**Task prompt:** In the listing below, write out exactly each line from the first through the one containing "L0_attn_ln_w: bfloat16 [512]".

**Task inputs:**

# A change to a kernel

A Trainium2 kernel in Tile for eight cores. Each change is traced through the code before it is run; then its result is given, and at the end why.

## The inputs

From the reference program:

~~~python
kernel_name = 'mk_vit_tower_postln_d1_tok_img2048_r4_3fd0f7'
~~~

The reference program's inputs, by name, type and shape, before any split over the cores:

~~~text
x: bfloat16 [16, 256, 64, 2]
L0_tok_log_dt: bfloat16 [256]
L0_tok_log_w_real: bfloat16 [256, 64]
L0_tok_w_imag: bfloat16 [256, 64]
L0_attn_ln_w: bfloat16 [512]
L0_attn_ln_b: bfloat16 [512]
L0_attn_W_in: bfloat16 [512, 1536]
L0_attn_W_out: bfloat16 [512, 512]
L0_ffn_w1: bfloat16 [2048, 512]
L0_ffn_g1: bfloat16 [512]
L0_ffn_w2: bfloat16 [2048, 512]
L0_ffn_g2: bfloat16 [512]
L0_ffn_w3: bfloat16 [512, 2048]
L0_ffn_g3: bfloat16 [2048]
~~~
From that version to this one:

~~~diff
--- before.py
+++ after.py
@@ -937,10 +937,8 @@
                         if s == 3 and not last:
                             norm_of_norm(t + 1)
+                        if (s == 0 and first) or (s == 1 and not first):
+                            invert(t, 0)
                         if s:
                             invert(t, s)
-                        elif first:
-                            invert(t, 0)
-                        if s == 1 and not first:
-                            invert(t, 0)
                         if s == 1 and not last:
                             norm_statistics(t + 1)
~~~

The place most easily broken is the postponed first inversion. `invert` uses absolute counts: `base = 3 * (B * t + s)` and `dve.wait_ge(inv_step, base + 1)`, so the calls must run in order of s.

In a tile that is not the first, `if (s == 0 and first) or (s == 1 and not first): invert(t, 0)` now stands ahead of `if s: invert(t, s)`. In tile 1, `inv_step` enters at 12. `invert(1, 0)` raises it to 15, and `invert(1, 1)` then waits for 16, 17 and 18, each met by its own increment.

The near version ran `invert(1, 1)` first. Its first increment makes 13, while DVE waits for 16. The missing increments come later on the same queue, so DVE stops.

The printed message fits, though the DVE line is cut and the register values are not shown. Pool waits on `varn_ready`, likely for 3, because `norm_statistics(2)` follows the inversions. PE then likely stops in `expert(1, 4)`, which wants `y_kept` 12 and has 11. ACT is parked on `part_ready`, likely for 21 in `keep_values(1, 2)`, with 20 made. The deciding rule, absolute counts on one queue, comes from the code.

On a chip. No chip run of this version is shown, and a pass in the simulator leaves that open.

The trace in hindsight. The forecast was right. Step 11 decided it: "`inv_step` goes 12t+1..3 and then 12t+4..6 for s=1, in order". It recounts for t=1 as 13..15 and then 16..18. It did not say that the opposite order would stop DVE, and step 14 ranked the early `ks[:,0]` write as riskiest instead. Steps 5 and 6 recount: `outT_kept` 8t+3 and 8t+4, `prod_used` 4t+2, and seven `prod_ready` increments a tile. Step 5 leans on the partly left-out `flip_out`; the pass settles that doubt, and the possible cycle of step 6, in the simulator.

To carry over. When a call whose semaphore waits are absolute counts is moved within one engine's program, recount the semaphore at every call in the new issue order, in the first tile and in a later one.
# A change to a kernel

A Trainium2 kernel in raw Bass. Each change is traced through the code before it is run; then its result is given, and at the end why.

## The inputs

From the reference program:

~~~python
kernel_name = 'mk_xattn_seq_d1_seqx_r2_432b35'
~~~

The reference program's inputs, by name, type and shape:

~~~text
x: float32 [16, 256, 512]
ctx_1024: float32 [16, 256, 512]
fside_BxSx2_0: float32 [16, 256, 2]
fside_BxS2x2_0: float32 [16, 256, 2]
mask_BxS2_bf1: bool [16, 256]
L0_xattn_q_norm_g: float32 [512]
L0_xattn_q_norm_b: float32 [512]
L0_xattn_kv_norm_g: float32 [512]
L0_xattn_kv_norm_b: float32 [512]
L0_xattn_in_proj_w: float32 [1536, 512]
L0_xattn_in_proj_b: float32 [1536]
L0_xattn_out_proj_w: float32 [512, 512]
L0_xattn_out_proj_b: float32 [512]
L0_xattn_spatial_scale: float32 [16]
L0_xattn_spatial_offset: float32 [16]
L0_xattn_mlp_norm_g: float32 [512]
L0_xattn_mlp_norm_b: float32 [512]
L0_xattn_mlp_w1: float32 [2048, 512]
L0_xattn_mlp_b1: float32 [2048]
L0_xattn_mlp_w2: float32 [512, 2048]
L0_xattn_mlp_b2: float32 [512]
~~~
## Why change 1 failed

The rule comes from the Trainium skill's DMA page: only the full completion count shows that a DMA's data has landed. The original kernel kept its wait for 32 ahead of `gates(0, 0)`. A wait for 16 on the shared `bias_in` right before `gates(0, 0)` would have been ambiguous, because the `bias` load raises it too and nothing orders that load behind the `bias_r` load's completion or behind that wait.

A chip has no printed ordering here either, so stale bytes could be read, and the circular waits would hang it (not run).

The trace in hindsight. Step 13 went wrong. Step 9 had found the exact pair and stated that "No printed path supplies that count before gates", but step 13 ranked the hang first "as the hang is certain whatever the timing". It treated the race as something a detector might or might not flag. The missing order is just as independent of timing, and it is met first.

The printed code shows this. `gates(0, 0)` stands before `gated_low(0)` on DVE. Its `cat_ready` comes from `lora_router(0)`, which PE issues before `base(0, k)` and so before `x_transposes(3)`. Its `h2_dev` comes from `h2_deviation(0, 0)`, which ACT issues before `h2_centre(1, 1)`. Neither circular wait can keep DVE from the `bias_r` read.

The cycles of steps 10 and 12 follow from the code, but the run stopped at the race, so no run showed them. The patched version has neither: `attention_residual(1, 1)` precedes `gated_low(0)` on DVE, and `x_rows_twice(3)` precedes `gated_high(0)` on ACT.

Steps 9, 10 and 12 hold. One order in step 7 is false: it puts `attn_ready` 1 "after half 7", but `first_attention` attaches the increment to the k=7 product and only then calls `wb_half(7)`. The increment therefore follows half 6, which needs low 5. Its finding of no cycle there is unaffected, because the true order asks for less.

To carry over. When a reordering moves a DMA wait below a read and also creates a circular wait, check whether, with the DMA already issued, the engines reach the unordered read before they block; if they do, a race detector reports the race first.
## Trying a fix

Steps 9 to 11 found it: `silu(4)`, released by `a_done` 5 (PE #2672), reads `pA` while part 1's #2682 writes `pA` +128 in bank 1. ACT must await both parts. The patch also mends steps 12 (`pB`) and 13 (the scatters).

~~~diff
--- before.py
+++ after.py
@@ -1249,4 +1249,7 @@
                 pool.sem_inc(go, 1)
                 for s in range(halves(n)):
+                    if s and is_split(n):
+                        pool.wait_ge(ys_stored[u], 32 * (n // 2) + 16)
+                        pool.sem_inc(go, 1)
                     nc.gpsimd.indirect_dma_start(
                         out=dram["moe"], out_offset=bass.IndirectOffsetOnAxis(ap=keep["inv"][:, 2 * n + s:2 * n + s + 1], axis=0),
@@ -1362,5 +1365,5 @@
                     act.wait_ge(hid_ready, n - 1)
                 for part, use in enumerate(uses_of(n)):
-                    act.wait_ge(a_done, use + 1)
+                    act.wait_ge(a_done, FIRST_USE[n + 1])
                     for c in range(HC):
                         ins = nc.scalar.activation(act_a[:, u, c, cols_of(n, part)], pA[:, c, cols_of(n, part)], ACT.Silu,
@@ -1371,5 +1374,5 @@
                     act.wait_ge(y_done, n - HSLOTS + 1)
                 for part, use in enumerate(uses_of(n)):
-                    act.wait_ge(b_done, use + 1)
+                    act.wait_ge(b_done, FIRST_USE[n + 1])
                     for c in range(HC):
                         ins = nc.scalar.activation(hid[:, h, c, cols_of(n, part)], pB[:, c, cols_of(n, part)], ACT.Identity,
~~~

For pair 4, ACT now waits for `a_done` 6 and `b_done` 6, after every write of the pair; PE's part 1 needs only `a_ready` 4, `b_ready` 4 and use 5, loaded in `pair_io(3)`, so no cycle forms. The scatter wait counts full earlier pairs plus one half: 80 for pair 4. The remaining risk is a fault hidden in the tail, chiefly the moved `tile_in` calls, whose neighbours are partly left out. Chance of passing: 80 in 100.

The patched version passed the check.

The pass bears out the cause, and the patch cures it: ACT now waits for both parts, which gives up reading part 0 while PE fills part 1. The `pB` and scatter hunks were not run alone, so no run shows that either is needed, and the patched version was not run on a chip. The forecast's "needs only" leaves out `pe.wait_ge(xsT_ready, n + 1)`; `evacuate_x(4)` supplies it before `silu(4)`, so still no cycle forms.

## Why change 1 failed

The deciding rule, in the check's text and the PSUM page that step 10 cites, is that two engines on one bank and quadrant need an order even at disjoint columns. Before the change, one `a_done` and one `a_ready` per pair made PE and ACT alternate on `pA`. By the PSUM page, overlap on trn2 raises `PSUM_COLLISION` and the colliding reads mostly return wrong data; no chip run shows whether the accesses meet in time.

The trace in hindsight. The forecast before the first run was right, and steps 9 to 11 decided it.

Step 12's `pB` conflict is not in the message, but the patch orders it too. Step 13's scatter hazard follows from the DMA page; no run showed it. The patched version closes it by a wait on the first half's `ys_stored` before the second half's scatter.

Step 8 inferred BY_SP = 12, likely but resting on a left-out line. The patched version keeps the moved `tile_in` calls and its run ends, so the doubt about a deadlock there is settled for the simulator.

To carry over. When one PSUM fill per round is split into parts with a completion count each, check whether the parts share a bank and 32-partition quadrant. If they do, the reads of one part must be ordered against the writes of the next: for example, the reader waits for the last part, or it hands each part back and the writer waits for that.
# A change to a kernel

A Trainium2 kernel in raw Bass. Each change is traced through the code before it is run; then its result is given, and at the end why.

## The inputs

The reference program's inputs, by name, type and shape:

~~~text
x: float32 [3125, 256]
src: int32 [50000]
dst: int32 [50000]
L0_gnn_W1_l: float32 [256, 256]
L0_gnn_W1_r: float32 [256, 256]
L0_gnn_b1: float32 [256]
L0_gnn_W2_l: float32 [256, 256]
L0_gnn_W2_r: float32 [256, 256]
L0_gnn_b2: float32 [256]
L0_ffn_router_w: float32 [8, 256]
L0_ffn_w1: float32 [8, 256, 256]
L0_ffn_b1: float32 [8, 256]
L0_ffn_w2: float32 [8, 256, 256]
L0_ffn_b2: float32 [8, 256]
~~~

**Solution for this exercise:**
# A change to a kernel

A Trainium2 kernel in Tile for eight cores. Each change is traced through the code before it is run; then its result is given, and at the end why.

## The inputs

From the reference program:

~~~python
kernel_name = 'mk_vit_tower_postln_d1_tok_img2048_r4_3fd0f7'
~~~

The reference program's inputs, by name, type and shape, before any split over the cores:

~~~text
x: bfloat16 [16, 256, 64, 2]
L0_tok_log_dt: bfloat16 [256]
L0_tok_log_w_real: bfloat16 [256, 64]
L0_tok_w_imag: bfloat16 [256, 64]
L0_attn_ln_w: bfloat16 [512]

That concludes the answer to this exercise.